(Recorded data)
══════════════════════════════

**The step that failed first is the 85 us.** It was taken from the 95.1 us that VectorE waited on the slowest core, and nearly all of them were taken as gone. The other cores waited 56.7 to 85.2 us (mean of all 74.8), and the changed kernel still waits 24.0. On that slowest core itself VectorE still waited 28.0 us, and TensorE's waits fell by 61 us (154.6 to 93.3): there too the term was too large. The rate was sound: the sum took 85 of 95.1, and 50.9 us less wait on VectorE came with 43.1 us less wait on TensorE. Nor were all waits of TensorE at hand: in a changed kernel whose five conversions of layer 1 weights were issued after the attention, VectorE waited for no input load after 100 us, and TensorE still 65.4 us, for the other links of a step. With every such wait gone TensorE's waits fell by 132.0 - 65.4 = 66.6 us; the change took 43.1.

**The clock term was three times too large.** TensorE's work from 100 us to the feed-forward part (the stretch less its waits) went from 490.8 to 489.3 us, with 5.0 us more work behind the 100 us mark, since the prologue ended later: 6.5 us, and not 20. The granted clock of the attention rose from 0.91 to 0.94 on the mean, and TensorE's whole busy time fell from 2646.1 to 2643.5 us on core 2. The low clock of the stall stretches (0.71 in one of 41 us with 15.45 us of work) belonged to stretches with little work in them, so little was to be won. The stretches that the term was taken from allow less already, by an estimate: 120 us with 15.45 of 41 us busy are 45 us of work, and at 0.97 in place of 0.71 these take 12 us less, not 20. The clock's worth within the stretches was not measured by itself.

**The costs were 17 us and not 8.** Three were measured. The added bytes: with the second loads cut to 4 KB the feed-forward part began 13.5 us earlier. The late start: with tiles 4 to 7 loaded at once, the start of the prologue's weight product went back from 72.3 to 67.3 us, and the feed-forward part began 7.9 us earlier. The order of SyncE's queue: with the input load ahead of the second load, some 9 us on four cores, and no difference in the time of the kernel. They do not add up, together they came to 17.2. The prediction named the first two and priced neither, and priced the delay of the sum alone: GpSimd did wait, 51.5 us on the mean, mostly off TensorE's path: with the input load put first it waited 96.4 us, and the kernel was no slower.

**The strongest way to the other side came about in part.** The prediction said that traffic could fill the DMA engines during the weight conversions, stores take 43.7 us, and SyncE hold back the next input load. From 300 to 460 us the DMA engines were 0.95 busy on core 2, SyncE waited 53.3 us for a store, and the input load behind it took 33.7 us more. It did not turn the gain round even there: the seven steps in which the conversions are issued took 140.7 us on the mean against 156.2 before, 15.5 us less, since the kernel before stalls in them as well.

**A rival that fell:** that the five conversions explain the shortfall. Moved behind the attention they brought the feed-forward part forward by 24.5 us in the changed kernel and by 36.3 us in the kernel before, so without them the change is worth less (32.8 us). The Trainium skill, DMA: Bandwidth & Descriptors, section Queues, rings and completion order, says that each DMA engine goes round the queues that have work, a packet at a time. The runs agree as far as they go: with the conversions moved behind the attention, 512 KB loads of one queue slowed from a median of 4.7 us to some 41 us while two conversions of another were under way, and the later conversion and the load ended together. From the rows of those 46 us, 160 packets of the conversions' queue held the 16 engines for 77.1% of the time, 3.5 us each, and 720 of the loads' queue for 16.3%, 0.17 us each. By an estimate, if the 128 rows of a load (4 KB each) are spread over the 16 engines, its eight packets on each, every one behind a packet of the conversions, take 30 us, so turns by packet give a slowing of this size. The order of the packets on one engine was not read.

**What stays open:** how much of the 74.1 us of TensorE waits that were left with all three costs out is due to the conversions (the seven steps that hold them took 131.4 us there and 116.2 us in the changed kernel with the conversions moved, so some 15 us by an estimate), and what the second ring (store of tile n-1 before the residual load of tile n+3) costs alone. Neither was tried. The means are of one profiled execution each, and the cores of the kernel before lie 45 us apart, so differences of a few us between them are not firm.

══════════════════════════════

TASK DIRECTIONS:
When the line with "was no slower." is reached in the data above, begin copying, and stop after the line with "them as well."; copy each line exactly, both ends included.

TASK ANSWER:
**The costs were 17 us and not 8.** Three were measured. The added bytes: with the second loads cut to 4 KB the feed-forward part began 13.5 us earlier. The late start: with tiles 4 to 7 loaded at once, the start of the prologue's weight product went back from 72.3 to 67.3 us, and the feed-forward part began 7.9 us earlier. The order of SyncE's queue: with the input load ahead of the second load, some 9 us on four cores, and no difference in the time of the kernel. They do not add up, together they came to 17.2. The prediction named the first two and priced neither, and priced the delay of the sum alone: GpSimd did wait, 51.5 us on the mean, mostly off TensorE's path: with the input load put first it waited 96.4 us, and the kernel was no slower.

**The strongest way to the other side came about in part.** The prediction said that traffic could fill the DMA engines during the weight conversions, stores take 43.7 us, and SyncE hold back the next input load. From 300 to 460 us the DMA engines were 0.95 busy on core 2, SyncE waited 53.3 us for a store, and the input load behind it took 33.7 us more. It did not turn the gain round even there: the seven steps in which the conversions are issued took 140.7 us on the mean against 156.2 before, 15.5 us less, since the kernel before stalls in them as well.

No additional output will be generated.